• _Stored data_
▬▬▬▬▬▬▬▬▬▬

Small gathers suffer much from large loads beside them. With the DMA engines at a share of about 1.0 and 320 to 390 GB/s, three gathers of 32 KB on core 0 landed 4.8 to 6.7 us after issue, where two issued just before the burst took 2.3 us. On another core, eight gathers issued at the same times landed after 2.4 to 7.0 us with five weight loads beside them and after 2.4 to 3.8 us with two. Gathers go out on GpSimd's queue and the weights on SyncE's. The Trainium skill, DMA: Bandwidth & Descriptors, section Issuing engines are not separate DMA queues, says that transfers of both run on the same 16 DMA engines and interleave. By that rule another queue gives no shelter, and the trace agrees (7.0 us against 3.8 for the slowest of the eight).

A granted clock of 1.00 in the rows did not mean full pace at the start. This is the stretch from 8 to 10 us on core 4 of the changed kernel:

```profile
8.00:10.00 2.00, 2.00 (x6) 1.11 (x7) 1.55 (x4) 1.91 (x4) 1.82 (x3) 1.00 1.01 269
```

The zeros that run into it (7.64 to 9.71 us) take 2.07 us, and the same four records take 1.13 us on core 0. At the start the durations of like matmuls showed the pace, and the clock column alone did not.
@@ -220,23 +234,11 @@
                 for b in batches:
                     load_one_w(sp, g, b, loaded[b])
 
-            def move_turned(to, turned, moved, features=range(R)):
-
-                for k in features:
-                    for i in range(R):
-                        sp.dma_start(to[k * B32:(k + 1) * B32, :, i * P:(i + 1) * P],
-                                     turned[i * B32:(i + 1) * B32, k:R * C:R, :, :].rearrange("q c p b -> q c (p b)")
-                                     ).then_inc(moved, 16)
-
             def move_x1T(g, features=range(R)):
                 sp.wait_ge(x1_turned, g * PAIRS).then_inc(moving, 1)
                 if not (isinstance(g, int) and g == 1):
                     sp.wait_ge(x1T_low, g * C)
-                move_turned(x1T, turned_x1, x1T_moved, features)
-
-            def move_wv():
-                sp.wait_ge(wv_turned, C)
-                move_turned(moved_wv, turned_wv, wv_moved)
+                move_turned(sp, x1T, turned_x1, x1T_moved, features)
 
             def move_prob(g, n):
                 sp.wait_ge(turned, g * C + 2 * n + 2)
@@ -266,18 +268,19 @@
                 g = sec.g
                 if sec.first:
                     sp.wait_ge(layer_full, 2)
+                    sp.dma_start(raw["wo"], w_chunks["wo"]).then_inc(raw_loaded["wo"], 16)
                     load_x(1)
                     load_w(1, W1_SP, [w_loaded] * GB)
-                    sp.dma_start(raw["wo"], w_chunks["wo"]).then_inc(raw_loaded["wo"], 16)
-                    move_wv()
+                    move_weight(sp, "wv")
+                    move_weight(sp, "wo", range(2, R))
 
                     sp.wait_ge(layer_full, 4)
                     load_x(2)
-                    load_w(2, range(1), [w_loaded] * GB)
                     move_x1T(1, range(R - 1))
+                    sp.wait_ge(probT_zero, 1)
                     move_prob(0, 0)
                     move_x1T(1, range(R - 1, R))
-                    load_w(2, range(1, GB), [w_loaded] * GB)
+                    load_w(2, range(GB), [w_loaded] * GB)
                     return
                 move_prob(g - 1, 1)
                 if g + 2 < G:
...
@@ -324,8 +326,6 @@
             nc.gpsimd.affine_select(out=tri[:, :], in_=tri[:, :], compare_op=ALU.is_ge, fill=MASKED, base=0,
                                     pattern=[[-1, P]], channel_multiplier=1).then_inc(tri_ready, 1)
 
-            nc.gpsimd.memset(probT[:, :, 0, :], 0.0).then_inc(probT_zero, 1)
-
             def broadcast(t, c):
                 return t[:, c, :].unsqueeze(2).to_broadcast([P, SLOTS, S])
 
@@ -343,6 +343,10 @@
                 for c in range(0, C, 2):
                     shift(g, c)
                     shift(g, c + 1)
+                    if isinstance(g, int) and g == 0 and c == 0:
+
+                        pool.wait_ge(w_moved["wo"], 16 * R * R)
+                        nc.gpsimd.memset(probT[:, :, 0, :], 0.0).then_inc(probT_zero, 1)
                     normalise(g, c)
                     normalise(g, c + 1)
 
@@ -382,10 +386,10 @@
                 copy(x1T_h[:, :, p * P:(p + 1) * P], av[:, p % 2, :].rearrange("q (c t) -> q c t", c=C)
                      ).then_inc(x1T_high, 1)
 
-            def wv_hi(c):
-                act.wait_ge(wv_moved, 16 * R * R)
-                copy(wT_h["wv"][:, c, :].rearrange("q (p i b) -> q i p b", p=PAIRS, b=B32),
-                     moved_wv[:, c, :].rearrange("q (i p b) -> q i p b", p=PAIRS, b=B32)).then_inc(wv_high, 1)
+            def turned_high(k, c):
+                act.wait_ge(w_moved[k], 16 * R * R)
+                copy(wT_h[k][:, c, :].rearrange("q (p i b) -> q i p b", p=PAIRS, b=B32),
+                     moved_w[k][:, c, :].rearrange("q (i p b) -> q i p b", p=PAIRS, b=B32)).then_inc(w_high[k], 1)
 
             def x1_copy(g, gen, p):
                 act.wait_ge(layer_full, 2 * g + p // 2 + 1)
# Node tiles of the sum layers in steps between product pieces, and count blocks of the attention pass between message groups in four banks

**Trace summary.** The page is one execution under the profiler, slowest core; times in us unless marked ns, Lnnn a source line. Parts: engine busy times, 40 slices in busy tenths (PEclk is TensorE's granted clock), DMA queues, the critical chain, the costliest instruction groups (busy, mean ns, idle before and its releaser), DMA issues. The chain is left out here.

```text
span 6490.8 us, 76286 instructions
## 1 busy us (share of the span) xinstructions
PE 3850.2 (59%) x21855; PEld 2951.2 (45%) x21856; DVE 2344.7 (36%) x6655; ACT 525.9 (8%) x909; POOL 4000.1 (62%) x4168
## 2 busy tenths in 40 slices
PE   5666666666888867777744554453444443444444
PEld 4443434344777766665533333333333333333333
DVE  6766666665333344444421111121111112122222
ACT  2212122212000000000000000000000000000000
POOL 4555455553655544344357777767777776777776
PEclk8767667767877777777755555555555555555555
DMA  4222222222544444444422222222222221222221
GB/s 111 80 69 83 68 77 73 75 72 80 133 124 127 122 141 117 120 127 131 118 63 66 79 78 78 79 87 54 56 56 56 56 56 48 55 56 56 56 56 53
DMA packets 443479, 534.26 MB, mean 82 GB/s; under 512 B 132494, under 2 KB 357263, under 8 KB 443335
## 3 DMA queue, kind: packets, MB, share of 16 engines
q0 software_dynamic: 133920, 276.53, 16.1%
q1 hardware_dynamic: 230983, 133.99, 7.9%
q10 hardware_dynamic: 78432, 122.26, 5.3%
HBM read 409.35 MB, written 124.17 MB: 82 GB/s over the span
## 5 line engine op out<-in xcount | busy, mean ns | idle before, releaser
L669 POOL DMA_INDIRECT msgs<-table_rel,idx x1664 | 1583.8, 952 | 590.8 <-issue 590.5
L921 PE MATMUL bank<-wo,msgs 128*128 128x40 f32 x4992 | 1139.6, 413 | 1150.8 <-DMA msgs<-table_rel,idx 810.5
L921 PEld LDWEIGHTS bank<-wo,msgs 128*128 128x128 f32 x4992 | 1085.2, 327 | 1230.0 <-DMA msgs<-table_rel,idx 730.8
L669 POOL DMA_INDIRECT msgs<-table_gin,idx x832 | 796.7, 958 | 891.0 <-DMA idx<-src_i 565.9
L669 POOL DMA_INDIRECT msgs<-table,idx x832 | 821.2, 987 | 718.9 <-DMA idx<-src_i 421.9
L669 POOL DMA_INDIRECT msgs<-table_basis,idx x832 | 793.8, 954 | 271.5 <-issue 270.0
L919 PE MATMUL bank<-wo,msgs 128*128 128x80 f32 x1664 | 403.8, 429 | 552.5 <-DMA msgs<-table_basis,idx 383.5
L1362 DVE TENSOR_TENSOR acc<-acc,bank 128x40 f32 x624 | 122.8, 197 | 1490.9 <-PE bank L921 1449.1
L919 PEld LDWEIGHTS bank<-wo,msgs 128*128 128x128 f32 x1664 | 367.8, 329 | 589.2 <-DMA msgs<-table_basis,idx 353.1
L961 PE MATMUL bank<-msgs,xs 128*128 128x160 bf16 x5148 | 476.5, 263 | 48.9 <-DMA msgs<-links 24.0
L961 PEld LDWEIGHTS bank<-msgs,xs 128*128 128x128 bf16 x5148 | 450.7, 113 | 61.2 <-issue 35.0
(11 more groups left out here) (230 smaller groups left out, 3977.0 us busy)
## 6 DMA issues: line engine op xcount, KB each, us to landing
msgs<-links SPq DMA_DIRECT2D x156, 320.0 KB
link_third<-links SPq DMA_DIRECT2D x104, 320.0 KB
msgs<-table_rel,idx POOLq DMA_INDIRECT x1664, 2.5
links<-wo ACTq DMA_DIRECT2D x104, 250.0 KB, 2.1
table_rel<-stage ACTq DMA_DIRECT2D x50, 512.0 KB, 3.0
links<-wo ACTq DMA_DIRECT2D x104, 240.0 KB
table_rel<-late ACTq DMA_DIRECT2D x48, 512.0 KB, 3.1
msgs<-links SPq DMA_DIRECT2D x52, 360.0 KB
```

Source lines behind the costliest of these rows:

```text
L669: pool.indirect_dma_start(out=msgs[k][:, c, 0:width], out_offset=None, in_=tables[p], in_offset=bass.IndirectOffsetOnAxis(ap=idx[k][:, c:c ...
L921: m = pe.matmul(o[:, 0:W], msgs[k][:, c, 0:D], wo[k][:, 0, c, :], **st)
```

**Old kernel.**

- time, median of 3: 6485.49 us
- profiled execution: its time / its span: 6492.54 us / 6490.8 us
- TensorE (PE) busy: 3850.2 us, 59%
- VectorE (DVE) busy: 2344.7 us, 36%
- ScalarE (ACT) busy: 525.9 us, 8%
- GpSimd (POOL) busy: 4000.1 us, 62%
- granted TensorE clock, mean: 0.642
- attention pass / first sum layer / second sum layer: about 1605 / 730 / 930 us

▬▬▬▬▬▬▬▬▬▬

• _Action item_
The answer is to be a bare number, showing how many lines of the records contain "share".

• _Solution_
3